### Problem to work on
Copy out, from the data, each line containing the string "similarities".

### Task material
--- START ---
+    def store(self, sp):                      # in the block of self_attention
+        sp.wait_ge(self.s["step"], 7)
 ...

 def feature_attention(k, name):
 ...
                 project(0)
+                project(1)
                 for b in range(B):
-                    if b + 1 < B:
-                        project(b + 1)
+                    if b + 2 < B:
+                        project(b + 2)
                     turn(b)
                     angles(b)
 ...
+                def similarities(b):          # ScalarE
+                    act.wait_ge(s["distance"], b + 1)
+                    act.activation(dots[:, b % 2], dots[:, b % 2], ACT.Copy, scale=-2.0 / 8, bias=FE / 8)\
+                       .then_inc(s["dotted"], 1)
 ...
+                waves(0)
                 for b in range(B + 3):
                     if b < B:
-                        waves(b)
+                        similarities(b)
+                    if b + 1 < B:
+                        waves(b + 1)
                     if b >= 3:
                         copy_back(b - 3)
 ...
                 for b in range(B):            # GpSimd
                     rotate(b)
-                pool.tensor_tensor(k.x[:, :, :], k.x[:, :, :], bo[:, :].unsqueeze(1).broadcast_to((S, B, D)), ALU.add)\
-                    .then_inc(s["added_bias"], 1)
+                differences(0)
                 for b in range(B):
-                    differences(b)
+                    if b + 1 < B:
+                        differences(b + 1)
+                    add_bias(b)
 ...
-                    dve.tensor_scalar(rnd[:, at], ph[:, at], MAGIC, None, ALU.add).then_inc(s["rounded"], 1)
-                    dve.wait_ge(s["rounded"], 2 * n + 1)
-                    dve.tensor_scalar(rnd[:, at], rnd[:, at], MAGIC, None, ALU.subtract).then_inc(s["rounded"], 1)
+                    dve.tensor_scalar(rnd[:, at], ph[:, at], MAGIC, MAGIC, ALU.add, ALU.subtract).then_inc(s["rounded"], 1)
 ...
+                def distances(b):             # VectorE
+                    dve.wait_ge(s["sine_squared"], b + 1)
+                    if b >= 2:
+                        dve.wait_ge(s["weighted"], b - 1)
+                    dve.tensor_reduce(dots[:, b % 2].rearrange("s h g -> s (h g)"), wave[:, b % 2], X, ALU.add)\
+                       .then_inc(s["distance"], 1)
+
--- END ---
### Solution
+                def similarities(b):          # ScalarE
+                        similarities(b)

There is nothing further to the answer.